Figure 2: A display of the "Input data & parameters" tab page.

In the "Dotplot validation" page, CSAR-web displays its total running time, as well as its scaffolding result by a dotplot between the scaffolds of target and reference genomes (see Figure 3 for an example). The scaffolds of the target genome generated by CSAR-web are numbered randomly and the format of their scaffolding numbers begins with three-letter prefix (SCF) followed by an underscore (_) and at least three digits (e.g., SCF_001). In principle, if the contigs of the target genome are perfectly scaffolded according to the reference genome, then the matched regions in the dotplot would go from the bottom left to the top right (as shown in Figure 3) or go from the top left to the bottom right. The dotplot display of the scaffolding result is convenient for the user to visually validate whether the contigs of the target genome are properly scaffolded according to the reference genome. The dotplot is zoomable and the numbers of its contigs and scaffolds can be shown or hidden by using a toggle switch. In addition, the user can download a copy of the dotplot in scalar vector graphics (SVG) format, which can be opened in many Web browsers (e.g., Mozilla Firefox, Google Chrome, Apple Safari, Microsoft Internet Explorer and Microsoft Edge) and used to create a publication-quality figure, by clicking the "Download dotplot" button.

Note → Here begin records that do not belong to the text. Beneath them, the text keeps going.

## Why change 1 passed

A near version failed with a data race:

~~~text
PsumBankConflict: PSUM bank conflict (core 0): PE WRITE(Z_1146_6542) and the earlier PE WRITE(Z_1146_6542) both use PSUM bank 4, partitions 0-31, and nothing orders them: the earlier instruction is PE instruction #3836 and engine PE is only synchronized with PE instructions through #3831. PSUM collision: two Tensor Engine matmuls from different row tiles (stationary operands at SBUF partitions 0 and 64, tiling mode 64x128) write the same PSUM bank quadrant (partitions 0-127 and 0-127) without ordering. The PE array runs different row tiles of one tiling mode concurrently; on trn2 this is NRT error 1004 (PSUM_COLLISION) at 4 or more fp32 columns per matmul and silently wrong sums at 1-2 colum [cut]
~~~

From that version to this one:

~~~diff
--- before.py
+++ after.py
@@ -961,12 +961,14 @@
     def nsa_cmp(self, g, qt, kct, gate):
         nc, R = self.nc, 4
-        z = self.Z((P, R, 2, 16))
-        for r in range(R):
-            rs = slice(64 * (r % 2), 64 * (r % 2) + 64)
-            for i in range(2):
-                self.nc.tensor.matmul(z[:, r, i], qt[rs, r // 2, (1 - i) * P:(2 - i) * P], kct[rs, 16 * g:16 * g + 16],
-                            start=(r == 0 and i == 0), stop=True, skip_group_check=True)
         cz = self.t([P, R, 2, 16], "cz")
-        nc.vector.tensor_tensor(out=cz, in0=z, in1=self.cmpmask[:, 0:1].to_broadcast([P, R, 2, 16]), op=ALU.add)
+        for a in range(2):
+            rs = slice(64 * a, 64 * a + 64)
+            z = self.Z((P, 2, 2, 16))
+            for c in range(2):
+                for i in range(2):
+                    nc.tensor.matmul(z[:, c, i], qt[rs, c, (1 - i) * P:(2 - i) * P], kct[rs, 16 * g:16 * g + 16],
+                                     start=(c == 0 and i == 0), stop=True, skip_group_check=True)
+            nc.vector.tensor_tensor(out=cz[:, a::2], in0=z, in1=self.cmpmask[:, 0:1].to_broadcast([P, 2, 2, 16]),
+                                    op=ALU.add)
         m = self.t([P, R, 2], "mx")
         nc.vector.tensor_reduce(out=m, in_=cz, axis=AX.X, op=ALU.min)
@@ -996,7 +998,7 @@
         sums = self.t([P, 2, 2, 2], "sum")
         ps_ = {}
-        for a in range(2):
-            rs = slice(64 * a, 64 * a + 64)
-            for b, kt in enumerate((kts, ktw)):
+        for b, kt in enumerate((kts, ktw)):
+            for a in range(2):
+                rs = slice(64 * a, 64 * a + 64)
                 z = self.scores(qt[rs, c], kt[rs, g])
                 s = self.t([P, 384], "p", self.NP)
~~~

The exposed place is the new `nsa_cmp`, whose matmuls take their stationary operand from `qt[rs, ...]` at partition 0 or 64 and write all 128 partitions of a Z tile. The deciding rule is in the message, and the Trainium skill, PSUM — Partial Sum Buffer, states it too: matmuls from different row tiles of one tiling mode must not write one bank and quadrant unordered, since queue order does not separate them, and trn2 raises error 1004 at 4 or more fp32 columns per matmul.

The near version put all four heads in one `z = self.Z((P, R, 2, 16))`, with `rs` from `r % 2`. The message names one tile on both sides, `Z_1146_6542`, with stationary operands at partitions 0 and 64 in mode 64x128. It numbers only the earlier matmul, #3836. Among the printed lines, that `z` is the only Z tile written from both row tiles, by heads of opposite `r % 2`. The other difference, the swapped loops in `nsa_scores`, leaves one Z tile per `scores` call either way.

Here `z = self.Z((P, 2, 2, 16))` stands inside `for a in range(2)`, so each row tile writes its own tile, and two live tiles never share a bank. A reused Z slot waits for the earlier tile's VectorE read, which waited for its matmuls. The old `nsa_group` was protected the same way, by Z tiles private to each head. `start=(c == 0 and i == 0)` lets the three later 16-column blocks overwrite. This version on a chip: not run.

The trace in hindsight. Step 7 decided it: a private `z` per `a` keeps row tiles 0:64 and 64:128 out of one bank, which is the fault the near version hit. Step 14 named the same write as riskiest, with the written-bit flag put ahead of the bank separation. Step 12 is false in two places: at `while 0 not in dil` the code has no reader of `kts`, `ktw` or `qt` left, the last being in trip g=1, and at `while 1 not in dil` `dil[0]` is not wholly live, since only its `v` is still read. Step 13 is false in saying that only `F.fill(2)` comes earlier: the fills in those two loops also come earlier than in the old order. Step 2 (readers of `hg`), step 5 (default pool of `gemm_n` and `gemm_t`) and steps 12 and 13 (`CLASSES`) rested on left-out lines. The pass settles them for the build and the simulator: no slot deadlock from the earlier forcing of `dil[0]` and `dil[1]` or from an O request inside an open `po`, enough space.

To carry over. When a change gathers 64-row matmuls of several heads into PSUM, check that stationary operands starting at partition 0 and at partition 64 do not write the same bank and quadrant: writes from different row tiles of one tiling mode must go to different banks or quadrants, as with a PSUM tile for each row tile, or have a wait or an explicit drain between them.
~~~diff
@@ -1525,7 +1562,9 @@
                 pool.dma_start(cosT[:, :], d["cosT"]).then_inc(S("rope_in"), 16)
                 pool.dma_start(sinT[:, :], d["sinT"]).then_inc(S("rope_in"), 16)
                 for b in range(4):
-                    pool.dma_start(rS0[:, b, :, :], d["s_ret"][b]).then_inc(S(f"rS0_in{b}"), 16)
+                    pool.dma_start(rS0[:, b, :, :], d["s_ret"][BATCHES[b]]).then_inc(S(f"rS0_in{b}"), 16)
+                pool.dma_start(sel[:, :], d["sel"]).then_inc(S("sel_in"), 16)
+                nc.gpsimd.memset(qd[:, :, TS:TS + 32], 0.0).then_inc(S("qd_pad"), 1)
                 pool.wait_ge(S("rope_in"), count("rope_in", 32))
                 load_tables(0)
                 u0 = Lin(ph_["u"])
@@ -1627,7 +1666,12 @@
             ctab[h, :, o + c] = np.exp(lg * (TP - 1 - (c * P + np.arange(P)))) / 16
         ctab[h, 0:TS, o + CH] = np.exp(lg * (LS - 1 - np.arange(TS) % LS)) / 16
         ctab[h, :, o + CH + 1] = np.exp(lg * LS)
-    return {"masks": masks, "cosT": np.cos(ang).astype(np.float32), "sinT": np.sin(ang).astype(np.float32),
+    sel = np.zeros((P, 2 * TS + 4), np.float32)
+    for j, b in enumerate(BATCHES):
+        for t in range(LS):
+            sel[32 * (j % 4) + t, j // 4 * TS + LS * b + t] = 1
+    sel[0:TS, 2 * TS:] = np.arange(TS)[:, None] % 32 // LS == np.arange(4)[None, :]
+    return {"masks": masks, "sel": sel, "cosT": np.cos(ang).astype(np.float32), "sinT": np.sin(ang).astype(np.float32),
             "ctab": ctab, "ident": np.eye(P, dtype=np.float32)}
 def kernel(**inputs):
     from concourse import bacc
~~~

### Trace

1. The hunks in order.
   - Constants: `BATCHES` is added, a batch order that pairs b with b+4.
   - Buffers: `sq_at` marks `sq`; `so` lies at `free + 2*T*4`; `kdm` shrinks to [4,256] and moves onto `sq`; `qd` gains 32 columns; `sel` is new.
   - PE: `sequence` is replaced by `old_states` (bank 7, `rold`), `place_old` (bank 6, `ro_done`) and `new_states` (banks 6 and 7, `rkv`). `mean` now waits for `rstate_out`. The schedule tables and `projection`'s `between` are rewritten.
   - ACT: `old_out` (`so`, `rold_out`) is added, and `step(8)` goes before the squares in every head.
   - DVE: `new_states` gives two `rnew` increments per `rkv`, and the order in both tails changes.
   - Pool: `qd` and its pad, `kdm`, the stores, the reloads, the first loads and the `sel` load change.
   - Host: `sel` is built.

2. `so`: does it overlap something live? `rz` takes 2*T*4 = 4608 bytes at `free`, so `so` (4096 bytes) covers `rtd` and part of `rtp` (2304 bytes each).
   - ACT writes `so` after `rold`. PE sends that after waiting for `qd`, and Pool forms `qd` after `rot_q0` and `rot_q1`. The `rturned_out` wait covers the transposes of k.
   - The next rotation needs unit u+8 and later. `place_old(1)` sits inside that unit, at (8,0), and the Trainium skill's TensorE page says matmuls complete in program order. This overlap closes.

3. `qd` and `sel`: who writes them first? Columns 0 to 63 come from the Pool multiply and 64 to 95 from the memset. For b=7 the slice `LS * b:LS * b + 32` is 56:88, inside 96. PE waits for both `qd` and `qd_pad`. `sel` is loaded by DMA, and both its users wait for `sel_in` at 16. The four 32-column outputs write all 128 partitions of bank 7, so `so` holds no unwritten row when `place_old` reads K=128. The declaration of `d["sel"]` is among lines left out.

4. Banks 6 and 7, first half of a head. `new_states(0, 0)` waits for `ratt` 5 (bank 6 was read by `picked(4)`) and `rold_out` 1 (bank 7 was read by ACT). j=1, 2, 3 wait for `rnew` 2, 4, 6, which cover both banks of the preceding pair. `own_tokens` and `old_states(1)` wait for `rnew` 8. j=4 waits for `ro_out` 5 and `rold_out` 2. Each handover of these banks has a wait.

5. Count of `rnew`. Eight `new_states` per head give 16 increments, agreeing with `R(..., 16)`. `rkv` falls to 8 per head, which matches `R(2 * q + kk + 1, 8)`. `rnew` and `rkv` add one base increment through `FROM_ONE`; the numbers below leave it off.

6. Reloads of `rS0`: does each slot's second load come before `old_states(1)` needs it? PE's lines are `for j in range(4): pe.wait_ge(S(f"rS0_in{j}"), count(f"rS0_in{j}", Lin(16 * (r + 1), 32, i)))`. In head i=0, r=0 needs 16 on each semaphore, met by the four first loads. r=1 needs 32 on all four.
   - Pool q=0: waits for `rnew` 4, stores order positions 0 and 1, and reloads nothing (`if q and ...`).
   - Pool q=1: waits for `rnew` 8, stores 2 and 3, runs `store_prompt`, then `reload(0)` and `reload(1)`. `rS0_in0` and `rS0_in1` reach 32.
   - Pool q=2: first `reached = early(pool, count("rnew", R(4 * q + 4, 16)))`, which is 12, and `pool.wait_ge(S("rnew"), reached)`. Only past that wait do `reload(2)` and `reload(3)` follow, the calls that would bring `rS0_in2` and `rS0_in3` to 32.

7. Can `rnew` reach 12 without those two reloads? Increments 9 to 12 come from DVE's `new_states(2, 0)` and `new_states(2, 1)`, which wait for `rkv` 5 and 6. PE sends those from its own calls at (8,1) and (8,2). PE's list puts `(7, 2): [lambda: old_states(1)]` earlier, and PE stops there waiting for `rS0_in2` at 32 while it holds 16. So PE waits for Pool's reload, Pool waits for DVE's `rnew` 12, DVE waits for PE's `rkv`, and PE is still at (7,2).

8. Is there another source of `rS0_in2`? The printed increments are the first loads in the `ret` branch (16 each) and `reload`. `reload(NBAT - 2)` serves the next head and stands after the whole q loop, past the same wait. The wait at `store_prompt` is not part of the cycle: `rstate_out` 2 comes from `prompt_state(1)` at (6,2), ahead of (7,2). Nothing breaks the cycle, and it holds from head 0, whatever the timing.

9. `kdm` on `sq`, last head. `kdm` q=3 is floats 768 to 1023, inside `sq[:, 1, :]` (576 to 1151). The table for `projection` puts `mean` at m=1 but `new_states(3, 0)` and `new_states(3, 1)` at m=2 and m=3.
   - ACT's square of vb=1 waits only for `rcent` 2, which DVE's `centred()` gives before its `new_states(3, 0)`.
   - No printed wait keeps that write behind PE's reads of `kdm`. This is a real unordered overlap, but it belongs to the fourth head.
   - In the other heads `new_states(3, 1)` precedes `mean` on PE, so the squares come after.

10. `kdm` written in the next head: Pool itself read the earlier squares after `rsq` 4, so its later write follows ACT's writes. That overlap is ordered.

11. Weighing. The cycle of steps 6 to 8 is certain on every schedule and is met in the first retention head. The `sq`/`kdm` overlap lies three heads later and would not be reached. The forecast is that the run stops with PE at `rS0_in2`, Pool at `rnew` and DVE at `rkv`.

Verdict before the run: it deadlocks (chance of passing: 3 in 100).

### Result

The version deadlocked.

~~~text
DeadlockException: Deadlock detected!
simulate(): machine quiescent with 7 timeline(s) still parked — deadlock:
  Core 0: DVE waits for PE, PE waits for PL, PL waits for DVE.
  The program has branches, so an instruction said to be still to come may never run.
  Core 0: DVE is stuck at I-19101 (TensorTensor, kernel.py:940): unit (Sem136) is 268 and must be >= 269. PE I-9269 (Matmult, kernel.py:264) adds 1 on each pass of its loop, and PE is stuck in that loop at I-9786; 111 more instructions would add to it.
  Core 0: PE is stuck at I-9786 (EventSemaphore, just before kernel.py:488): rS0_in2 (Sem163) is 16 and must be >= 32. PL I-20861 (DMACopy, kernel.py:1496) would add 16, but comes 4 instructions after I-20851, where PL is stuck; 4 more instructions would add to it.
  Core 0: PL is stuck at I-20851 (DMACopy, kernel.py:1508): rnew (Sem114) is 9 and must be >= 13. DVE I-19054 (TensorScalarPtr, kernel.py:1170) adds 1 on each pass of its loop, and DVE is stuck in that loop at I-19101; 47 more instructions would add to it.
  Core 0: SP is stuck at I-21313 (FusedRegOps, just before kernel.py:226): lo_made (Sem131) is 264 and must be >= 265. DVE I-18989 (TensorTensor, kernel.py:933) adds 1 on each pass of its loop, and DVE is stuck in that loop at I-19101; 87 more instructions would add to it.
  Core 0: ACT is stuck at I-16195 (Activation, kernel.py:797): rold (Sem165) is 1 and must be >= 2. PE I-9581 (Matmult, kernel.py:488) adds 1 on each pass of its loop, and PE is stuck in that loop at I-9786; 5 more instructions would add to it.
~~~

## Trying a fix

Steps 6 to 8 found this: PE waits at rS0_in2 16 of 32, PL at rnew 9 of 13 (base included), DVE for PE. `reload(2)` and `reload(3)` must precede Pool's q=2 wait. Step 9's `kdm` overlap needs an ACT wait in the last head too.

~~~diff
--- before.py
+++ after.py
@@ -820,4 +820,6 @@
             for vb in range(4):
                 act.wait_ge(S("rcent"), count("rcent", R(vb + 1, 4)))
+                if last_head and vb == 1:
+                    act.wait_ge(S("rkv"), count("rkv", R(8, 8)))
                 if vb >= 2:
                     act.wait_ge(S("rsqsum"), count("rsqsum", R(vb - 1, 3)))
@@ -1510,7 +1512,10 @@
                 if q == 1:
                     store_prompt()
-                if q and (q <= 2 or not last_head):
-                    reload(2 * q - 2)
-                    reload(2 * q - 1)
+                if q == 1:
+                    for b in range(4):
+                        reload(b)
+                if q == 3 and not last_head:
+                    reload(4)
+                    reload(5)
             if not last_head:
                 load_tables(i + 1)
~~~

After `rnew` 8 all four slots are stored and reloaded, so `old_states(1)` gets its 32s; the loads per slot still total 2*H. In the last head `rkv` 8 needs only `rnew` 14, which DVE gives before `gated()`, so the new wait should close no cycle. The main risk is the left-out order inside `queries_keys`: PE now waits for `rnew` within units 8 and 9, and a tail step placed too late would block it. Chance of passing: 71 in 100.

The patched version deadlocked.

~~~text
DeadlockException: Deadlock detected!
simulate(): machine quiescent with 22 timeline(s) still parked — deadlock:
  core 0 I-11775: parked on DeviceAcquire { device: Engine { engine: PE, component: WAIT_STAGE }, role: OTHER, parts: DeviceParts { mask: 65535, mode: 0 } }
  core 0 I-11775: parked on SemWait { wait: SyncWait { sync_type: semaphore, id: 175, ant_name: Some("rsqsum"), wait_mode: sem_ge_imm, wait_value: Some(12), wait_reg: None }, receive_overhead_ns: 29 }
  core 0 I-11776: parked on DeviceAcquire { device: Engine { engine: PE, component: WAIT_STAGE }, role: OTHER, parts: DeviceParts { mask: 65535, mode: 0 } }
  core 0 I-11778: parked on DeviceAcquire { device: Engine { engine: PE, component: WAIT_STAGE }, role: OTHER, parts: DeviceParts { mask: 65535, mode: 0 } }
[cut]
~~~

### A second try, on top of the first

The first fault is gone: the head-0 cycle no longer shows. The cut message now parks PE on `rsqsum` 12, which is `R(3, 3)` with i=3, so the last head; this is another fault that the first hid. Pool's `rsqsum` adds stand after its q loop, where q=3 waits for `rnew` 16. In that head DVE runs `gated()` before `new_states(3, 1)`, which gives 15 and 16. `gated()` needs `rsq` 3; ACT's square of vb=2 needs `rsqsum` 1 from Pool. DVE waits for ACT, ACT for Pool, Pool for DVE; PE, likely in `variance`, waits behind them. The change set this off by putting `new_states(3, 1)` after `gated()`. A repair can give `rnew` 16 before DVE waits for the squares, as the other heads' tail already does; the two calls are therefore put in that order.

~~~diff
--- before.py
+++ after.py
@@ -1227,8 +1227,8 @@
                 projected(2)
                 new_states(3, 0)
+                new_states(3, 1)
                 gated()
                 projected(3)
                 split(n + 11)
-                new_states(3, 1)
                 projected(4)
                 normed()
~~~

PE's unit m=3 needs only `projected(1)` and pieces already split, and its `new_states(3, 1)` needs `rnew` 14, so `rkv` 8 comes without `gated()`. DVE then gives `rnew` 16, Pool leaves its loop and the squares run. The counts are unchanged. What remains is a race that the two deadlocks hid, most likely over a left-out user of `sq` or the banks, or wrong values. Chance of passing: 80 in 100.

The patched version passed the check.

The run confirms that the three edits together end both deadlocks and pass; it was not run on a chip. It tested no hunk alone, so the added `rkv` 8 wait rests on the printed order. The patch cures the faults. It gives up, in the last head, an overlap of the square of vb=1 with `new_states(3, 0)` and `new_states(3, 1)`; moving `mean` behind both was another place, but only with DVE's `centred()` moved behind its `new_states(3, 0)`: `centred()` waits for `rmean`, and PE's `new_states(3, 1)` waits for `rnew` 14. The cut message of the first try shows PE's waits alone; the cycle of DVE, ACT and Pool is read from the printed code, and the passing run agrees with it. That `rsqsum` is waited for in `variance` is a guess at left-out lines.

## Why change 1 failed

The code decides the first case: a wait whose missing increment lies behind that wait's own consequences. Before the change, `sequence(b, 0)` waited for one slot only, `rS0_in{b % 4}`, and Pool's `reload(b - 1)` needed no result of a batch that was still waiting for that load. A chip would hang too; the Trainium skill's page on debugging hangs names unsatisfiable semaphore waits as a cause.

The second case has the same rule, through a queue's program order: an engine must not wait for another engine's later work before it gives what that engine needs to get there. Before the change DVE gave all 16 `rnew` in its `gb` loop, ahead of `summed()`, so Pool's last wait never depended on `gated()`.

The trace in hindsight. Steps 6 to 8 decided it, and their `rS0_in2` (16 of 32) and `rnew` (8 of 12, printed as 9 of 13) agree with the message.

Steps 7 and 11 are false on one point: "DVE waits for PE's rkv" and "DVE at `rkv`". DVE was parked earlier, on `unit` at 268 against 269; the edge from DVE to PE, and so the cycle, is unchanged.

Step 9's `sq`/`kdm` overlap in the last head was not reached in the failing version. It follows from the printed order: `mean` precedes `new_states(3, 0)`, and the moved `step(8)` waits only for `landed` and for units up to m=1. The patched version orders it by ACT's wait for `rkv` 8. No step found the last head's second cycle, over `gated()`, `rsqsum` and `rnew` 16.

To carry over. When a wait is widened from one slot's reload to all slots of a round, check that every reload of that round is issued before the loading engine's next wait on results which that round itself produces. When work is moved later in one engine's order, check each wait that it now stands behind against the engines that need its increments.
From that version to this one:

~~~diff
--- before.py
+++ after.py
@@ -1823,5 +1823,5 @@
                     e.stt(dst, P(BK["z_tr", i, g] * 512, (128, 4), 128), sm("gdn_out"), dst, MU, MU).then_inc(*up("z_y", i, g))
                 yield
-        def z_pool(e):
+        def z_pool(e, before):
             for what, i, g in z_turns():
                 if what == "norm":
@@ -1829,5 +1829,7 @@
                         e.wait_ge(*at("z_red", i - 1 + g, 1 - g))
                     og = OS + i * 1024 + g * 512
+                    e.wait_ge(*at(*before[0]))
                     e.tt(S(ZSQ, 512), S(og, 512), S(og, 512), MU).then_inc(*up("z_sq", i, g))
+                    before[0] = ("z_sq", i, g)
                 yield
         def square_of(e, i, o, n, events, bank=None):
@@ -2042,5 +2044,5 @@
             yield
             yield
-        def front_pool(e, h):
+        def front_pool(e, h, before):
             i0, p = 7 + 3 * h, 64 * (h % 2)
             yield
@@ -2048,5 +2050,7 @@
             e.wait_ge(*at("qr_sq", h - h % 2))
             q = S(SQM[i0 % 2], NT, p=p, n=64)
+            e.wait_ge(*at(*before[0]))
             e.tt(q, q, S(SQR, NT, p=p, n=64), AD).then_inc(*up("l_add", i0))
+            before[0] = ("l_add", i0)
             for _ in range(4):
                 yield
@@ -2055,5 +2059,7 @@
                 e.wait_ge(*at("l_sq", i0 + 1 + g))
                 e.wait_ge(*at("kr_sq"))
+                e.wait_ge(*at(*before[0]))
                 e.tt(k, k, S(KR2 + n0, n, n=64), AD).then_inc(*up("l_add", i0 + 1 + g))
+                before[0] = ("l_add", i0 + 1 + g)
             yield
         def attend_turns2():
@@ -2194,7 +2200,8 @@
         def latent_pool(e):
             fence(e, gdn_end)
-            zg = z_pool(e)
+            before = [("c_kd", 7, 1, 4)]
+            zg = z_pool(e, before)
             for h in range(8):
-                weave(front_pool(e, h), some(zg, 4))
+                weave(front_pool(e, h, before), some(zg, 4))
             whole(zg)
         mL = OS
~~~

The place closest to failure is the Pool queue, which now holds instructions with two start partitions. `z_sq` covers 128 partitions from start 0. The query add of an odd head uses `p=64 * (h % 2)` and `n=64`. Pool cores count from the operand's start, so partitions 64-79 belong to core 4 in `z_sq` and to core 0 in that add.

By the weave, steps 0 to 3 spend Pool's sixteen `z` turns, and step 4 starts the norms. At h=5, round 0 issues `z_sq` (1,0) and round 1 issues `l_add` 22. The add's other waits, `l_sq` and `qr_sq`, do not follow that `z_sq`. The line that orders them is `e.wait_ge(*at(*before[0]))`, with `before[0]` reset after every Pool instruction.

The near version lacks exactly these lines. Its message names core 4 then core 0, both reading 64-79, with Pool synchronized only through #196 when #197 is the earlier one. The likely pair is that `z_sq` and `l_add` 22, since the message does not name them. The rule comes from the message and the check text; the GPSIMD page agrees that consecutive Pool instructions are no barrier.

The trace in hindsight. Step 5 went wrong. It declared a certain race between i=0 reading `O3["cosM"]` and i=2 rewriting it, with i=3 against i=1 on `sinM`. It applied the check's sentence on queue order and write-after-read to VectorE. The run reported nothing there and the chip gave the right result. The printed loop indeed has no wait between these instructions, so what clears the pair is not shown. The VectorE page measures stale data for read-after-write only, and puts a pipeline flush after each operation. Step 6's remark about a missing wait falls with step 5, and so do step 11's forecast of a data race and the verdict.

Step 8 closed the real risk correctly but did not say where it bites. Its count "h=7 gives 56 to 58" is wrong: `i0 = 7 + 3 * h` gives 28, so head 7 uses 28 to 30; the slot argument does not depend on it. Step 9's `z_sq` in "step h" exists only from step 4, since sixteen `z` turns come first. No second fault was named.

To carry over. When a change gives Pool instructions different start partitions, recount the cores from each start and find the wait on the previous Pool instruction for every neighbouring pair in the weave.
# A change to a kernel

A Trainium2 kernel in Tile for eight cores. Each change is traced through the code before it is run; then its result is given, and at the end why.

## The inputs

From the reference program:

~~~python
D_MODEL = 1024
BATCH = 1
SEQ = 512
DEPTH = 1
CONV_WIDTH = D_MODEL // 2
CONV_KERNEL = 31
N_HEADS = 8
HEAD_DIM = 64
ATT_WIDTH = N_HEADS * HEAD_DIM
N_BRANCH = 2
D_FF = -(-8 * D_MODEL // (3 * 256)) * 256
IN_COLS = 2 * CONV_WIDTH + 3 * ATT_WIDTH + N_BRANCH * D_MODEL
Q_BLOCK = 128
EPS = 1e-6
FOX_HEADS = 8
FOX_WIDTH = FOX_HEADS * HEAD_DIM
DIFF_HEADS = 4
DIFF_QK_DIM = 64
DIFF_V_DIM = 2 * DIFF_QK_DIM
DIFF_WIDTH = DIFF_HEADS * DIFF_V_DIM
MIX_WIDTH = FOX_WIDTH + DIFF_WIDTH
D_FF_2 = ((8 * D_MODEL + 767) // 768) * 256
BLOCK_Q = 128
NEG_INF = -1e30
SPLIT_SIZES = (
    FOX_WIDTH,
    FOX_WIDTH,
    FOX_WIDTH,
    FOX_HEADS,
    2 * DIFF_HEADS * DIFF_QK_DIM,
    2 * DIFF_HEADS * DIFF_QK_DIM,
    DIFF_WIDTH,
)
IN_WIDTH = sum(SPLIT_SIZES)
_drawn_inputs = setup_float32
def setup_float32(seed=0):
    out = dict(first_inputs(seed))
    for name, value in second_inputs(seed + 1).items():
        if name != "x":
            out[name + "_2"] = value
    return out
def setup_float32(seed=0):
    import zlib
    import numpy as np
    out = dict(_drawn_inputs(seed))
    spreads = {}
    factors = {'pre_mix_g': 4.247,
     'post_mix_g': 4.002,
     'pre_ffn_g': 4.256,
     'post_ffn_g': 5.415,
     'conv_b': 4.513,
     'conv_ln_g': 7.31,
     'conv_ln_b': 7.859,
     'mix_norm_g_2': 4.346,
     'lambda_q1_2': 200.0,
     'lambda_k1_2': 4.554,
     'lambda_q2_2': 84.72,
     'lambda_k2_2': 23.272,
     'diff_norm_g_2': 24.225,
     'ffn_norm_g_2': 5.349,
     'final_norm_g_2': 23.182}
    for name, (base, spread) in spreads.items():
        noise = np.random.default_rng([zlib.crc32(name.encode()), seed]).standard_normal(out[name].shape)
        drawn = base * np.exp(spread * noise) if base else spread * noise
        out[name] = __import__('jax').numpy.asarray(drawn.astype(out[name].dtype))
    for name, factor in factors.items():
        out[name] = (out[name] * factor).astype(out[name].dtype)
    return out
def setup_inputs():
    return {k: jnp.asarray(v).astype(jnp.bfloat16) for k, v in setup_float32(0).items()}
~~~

Figure 3: A display of the "Dotplot validation" tab page.

In the "Scaffolds of target" page, CSAR-web displays its scaffolding result in tabular format (see Figure 4 for an example) for the purpose of allowing the user to view the generated scaffolds in detail. The scaffolds in the table are sorted according to their sizes, which equals to the sum of contig sizes. The contigs of each generated scaffold, along with their orientation (0 standing for forward and 1 for reverse), sequence and length, are listed in a table according to their order in the scaffold. For downstream analyses, the users can download the scaffolds of target genome either in a tab-delimited text format or a comma-delimited CSV format by clicking the "Download scaffolds (.txt)" or "Download scaffolds (.csv)" button, respectively. In addition, the users can download the scaffold sequences in the text format by clicking the Download sequences button, where contig sequences in the same scaffold are separated by 100 Ns.

In the "Scaffolds of reference" page, CSAR-web displays the scaffold table for the reference genome. Note that when the input reference genome is a draft genome, its contigs are scaffolded by CSAR-web using the input target genome as reference.


Figure 4: A partial display of the "Scaffolds of target" tab page.